**DATA:**
____________________

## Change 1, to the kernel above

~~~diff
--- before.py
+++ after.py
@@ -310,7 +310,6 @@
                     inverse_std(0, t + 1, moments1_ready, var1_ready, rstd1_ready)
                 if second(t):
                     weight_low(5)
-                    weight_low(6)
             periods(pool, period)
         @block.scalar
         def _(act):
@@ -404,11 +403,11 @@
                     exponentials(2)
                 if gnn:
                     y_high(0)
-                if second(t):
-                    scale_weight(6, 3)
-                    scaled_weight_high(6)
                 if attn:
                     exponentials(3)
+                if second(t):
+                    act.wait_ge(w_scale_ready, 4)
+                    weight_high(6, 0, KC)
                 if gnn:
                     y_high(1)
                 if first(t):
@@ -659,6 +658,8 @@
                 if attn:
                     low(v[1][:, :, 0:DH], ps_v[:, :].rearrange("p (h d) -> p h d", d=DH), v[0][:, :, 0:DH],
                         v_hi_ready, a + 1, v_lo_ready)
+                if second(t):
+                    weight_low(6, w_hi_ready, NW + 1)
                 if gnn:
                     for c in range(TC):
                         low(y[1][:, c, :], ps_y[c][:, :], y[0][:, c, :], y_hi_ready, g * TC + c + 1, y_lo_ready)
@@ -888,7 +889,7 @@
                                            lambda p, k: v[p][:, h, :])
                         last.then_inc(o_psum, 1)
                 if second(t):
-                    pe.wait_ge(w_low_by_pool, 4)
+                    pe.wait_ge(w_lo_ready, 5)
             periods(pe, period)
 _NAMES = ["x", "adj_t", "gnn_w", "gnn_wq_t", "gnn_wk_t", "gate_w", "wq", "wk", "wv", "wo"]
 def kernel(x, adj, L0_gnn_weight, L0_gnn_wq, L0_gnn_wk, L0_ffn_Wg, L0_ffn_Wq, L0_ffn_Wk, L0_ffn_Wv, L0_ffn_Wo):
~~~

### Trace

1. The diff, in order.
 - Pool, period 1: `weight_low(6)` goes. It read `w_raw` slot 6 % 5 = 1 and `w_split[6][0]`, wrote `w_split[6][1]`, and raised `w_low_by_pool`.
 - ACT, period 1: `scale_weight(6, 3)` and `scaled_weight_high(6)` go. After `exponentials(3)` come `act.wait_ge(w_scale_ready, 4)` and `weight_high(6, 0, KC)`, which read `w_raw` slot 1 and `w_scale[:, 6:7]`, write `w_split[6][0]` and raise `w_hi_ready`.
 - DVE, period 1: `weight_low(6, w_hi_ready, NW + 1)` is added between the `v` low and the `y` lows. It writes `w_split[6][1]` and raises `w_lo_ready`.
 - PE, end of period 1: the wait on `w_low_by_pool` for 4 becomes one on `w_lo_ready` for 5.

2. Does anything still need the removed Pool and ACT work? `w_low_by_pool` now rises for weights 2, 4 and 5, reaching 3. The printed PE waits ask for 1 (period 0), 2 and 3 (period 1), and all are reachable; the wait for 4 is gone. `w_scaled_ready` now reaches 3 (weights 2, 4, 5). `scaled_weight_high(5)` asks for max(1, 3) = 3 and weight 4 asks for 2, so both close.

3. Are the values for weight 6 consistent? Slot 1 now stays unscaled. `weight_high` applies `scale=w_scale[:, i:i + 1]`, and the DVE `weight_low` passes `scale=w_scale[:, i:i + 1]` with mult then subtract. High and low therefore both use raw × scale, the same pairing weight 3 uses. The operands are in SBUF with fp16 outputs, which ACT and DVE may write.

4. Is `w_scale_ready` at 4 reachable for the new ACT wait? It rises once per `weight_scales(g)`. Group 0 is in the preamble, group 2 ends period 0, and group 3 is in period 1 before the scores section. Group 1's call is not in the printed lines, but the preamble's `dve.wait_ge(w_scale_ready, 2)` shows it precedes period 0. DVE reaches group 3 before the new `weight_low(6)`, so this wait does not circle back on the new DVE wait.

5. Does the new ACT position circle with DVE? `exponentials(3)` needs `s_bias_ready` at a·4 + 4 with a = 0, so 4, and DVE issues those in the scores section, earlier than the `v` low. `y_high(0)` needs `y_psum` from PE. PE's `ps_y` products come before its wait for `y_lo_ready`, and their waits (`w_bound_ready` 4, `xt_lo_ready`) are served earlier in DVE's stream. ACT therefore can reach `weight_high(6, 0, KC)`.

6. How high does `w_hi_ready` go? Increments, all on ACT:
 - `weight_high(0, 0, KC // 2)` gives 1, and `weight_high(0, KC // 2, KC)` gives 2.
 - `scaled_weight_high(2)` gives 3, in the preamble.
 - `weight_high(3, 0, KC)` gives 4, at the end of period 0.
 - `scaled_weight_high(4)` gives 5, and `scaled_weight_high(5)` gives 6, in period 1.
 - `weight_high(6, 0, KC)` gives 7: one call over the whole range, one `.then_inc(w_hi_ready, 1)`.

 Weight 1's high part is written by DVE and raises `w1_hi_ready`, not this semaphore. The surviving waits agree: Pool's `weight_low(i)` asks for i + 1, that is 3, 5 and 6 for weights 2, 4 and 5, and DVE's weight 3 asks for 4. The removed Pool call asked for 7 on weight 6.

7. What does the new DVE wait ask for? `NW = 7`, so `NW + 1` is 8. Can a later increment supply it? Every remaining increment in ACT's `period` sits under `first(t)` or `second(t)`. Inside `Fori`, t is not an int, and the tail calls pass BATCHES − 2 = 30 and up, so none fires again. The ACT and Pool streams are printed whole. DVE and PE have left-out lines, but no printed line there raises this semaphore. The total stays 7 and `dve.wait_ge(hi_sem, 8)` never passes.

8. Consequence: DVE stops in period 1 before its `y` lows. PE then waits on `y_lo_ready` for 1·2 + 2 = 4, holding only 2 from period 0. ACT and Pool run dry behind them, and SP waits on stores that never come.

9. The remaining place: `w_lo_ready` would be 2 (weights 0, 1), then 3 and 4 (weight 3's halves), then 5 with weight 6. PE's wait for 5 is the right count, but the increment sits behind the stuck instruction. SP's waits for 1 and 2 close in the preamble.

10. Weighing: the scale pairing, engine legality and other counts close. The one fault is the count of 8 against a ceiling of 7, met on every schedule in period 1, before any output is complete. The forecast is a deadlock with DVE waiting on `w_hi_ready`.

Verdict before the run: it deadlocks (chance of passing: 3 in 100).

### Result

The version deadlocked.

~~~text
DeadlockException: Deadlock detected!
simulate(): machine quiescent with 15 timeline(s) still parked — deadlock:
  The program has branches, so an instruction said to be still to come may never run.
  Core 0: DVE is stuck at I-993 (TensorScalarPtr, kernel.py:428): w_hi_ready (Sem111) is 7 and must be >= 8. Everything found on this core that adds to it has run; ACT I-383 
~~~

____________________

**YOUR ASSIGNMENT:**
Where the string "instruction" appears in a line of the entries above, return that line.

**YOUR SOLUTION:**
9. The remaining place: `w_lo_ready` would be 2 (weights 0, 1), then 3 and 4 (weight 3's halves), then 5 with weight 6. PE's wait for 5 is the right count, but the increment sits behind the stuck instruction. SP's waits for 1 and 2 close in the preamble.
  The program has branches, so an instruction said to be still to come may never run.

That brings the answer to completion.